Il risveglio della galassia lontana lontana

Il Pianeta  è abitato da due tipi di persone: quelli che aspettano il settimo capitolo di Star Wars  come fosse il giorno più importante della loro vita, e quelli che credono che Darth Vader sia l’ultimo modello di WC. C’è anche chi ha visto l’intera saga e non ha subito il fascino del lato oscuro della Forza. Individui che vengono prontamente emarginati e derisi dai fan dell’ epopea cinematografica.
 
Perché la saga più famosa del grande schermo continua a raccogliere così tanti adepti? Le vicende di Ian Solo, Obi Wan Kenobi e Luke Skywalker sono così celebri che risulta difficile parlarne senza scontentare qualcuno, come se si trattasse di persone reali. Cercheremo dunque di spiegare la spasmodica attesa dell’ultimo capitolo firmato J.J Abrams e l’incredibile successo della space opera che ha ormai quarant’anni.
 
Innanzitutto Il risveglio della forza è il primo sequel  diretto  alla trilogia originale di George Lucas, conclusasi tre decenni  fa con Il ritorno dello Jedi ( gli altri due sono Una nuova speranza e L’Impero colpisce ancora, entrambi degli anni Ottanta) . C’è inoltre da  considerare che, al contrario di altre saghe, il cast torna al completo. Ritroviamo Harrison Ford, Natalie Portman, Ewan McGregor, Cristopher Lee, attori che non hanno paura di confrontarsi con il tempo che passa. 
 
Guerre stellari è ormai parte della cultura pop, tanto da costituire un canone per il genere fantascientifico, dando vita a una vasta serie di parodie e spin off ( Balle spaziali di Mel Brooks,  Thumbs Wars, corto di  Steve Odekerk in cui i personaggi sono interpretati da pollici).  Per non parlare delle innumerevoli citazioni presenti in film e cartoni animati, da E. T. l’extraterrestre a Ritorno al Futuro, da I Griffin a I Simpson.

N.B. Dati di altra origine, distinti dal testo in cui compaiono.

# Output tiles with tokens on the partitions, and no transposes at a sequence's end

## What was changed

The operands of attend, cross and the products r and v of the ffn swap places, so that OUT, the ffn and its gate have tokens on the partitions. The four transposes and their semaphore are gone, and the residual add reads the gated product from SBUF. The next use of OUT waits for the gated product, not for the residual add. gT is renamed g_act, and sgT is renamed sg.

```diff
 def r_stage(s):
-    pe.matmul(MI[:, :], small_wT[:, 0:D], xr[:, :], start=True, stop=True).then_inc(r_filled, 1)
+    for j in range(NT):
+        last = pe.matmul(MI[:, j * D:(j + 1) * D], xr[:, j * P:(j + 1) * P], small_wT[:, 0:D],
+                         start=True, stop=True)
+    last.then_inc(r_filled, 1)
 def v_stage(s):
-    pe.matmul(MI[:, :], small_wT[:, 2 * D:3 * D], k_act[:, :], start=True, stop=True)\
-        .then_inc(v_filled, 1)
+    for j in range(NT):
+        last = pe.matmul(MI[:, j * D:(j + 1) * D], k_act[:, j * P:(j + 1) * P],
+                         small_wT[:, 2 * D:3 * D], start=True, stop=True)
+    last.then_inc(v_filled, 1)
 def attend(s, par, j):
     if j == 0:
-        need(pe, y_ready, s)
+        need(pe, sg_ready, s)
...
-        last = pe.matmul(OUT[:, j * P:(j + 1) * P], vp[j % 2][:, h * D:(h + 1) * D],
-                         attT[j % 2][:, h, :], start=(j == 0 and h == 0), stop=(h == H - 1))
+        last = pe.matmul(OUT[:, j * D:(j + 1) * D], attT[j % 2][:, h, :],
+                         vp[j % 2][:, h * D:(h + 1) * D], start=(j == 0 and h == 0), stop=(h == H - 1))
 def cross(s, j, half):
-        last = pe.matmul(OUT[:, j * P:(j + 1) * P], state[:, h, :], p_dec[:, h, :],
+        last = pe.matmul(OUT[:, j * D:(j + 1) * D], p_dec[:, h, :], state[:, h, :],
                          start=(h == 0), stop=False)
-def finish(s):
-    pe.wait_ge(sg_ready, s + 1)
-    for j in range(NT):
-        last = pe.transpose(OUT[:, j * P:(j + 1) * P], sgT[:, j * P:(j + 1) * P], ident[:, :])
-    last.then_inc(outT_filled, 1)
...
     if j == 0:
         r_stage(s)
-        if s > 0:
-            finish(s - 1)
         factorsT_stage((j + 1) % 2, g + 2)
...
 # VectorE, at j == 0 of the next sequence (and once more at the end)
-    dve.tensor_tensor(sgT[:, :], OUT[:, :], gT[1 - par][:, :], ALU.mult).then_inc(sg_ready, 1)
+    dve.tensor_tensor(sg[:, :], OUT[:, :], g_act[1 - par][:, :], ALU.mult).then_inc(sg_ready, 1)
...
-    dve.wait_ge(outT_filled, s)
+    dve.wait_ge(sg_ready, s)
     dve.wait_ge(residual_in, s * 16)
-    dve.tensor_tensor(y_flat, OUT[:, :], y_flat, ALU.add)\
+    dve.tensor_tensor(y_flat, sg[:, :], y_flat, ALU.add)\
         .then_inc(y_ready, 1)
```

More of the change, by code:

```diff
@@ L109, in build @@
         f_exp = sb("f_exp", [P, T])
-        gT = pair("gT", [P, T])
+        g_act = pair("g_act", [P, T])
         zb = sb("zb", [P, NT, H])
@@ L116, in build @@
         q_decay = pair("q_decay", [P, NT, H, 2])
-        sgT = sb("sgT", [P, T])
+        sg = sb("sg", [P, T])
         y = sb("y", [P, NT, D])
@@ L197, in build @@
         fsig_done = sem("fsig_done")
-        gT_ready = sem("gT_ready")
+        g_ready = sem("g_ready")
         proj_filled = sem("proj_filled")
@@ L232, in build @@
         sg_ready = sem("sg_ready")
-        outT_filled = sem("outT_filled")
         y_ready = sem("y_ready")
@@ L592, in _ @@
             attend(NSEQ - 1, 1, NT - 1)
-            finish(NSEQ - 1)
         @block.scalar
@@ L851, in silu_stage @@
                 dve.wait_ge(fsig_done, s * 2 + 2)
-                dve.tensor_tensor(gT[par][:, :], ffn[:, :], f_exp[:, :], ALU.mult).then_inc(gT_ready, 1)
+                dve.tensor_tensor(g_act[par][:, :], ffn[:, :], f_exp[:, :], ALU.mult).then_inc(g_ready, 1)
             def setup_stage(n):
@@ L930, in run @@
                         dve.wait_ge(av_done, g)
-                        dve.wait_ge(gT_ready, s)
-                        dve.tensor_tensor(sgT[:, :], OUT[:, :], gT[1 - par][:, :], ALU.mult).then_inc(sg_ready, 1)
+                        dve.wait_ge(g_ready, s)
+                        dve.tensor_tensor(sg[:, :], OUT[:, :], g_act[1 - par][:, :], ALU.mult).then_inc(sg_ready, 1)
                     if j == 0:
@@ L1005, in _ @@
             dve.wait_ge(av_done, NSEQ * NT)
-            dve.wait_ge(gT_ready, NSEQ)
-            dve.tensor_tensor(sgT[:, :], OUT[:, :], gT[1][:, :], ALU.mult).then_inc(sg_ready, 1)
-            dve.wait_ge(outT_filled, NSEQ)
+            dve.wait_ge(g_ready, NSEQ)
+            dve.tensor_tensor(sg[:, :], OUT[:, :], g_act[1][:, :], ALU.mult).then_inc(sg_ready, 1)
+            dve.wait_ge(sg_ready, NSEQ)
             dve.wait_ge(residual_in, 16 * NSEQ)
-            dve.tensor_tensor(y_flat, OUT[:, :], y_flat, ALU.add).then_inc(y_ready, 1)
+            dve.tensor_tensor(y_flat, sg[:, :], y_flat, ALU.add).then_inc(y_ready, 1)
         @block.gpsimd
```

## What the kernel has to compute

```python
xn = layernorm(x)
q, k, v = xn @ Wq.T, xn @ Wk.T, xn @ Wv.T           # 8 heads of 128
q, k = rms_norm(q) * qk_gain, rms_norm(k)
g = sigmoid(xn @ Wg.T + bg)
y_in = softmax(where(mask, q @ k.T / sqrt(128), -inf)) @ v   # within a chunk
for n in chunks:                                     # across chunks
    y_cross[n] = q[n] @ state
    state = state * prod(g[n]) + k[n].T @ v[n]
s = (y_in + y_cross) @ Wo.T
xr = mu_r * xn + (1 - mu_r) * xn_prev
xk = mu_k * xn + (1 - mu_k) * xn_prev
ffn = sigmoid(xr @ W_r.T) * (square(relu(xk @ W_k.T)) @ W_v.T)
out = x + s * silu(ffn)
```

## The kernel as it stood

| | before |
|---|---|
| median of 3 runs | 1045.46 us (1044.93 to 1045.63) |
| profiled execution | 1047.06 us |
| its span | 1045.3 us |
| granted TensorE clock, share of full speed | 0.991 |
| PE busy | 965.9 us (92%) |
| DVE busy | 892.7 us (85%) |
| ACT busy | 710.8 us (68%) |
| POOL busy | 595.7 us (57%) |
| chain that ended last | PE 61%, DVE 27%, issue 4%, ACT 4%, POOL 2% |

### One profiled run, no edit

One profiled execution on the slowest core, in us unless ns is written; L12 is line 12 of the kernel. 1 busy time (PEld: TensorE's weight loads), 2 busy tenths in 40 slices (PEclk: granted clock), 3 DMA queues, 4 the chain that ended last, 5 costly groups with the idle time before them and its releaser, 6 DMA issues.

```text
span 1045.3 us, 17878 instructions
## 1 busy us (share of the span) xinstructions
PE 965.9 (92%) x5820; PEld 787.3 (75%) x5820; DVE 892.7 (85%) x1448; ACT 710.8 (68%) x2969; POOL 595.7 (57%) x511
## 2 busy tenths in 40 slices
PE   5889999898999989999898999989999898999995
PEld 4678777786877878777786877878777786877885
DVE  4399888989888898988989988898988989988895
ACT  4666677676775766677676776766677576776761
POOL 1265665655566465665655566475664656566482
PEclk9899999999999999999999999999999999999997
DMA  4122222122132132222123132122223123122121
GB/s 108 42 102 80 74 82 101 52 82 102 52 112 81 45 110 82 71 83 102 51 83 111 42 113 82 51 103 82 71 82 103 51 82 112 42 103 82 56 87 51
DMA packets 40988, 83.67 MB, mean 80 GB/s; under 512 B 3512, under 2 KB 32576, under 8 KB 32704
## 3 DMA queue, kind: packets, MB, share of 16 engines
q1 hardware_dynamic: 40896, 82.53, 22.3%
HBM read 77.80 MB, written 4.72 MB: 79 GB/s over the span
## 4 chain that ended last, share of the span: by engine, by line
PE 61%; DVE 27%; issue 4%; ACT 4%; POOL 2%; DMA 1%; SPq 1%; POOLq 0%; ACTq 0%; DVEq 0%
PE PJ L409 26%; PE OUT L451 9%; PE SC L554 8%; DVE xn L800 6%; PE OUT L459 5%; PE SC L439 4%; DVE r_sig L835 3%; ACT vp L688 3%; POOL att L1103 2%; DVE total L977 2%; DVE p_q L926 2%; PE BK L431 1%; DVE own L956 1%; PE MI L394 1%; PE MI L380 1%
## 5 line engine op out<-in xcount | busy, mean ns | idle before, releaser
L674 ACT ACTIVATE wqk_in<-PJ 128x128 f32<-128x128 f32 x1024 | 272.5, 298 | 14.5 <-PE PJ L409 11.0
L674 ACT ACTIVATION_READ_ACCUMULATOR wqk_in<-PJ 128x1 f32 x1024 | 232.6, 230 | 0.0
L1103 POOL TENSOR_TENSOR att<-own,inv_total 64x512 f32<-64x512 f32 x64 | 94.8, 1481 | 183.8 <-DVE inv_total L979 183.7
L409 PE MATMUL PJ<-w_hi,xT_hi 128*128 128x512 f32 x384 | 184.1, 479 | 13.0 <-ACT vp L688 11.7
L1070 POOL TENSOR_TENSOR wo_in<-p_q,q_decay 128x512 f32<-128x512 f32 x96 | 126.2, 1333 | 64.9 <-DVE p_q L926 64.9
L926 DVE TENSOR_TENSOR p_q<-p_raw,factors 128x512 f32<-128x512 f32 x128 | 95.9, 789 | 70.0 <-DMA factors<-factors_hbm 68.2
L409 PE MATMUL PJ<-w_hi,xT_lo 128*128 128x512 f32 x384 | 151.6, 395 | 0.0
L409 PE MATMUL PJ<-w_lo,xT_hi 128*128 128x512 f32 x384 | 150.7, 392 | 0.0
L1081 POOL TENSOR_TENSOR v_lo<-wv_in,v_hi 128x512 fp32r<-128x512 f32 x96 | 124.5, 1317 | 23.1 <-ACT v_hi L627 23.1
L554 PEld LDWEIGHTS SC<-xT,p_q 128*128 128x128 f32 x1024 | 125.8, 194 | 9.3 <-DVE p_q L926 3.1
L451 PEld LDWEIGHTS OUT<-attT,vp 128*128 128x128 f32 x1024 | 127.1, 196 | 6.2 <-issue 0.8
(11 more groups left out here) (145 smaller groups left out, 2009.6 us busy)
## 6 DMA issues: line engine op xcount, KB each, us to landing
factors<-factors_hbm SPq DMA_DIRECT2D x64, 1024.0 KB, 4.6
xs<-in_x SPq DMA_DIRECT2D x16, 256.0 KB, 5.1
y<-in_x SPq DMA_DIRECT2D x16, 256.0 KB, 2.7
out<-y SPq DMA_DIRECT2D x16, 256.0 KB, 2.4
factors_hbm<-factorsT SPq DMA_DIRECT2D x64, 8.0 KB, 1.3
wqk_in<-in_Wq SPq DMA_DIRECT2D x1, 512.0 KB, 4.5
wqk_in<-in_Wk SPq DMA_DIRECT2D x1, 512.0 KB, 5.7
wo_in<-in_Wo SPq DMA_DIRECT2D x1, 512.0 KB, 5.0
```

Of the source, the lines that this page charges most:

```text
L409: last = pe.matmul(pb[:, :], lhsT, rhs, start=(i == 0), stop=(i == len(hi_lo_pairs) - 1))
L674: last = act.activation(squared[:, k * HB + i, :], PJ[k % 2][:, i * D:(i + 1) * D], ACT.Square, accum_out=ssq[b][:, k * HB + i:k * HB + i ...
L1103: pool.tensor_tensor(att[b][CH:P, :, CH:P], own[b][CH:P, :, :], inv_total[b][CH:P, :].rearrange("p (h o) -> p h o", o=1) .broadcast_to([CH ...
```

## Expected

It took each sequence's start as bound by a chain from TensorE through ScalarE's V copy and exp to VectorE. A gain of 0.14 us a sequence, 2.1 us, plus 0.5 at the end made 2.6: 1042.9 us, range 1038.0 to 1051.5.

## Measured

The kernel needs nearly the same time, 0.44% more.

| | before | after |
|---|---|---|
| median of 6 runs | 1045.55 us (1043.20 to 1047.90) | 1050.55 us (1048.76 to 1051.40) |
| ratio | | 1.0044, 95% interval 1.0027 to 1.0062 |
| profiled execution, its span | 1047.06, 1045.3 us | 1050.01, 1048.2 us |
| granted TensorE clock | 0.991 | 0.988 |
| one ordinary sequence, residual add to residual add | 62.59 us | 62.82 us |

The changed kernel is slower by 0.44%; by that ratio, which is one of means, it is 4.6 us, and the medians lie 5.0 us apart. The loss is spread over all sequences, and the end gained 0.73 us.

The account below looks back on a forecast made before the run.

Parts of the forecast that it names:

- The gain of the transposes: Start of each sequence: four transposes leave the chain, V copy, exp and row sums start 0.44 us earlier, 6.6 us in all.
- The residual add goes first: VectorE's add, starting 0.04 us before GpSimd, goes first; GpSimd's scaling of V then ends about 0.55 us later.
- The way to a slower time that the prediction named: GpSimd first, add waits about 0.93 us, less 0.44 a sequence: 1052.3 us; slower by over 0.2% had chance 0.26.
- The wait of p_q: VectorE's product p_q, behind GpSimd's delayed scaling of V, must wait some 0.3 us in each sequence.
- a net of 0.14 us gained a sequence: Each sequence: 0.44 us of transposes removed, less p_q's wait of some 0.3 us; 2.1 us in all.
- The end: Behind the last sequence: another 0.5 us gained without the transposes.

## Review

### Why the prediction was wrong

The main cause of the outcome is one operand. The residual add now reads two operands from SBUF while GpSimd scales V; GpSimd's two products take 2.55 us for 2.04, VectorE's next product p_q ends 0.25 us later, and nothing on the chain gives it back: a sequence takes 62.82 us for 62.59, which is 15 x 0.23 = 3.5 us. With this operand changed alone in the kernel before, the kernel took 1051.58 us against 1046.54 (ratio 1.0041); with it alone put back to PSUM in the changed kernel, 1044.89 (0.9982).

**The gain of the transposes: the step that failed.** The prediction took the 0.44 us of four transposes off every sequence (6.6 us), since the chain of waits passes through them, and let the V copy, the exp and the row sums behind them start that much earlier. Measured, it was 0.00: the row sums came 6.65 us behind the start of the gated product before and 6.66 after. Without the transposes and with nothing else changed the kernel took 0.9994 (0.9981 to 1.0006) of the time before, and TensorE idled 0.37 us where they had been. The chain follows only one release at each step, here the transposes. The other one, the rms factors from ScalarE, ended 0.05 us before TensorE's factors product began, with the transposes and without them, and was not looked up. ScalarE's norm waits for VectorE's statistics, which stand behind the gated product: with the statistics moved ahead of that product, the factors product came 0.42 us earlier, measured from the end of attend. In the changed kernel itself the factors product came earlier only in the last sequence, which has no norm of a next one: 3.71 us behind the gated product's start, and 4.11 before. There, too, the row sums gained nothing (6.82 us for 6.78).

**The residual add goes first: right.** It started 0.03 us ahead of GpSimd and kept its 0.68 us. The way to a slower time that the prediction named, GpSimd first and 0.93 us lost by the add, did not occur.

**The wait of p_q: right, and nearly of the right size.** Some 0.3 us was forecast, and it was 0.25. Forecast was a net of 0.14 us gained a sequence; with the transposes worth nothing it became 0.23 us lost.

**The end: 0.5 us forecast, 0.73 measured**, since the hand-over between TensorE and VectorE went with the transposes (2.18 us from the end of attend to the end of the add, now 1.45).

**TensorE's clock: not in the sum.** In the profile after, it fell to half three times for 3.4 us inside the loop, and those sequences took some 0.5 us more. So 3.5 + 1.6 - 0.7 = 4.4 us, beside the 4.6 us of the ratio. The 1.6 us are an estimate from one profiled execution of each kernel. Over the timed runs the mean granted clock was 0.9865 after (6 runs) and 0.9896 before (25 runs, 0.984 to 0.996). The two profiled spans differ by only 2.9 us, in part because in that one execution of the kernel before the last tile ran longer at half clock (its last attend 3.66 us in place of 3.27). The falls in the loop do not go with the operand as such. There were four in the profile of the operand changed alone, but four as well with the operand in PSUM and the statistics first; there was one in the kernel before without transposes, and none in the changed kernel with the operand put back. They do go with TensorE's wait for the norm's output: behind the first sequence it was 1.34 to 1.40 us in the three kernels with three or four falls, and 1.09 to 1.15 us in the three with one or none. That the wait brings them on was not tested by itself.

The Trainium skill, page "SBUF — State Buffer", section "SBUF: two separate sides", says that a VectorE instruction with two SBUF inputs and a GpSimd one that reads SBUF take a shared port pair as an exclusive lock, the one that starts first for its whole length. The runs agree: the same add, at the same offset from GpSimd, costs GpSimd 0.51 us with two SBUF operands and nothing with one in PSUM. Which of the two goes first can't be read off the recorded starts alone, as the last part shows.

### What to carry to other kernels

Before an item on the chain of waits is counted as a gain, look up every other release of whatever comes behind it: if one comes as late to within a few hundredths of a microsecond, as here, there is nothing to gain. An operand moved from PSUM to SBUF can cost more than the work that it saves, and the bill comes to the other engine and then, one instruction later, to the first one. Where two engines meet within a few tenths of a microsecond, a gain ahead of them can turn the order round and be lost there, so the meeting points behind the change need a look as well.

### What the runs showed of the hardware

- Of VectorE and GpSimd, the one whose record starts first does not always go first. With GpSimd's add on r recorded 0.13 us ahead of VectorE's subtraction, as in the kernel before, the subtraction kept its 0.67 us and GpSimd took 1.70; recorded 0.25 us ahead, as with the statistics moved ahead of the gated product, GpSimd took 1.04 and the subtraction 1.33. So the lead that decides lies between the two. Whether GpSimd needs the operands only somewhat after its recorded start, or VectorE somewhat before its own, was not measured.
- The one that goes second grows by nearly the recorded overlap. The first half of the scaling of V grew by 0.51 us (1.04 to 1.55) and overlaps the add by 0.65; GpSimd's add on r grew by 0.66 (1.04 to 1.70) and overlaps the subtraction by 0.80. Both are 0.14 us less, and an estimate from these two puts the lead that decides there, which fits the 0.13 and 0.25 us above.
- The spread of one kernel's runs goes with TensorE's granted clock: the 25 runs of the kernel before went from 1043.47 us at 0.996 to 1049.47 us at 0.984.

Ormai « Che la forza sia con te!» è diventata espressione di uso comune. È nata persino una religione che si basa su principi Jedi.
 
Altro elemento fondamentale per il successo del film? Star Wars è la prima pellicola a sfruttare il merchandising,  strategia che fino a quel momento non era considerata importante per la promozione di un film. Solo la Disney all’epoca l’aveva adottata con successo. Videogiochi, fumetti, gadgets, vestiario, action figures, statuette dei protagonisti: oggetti che non possono mancare nella stanza di un  fan accanito.
 
Gli enormi incassi degli anni precedenti e soldi spesi in pubblicità promettono cifre spaventose. Si parla di due miliardi di dollari, somme a cui al momento è arrivato solo James Cameron con Titanic. Ulteriore dettaglio non trascurabile? L’universo di Lucas è totalmente originale. La sceneggiatura è sì ispirata a opere precedenti, ma non è tratta da libri o fumetti, elemento che la rende saga cinematografica per eccellenza.
 
«C’era una volta una galassia lontana lontana». L’incipit è sicuramente per i nostalgici, evocando pellicole favolistiche e artigianali, forse anche per questo più condivise.  La tecnologia digitale ci ha fatto sfociare nell’iperreale, abituando il nostro occhio a effetti speciali e rendering impeccabili, togliendo però allo spettatore il gusto della visione "più artigianale". Per questo motivo J.J. Abrams ha scelto di tornare a pellicola tradizionale e stile di primi film, strategia che gli consentirà di recuperare quella fetta di cinefili con qualche anno in più sulle spalle.
 
In sala, giovani Padawan! Alla conquista della Repubblica galattica!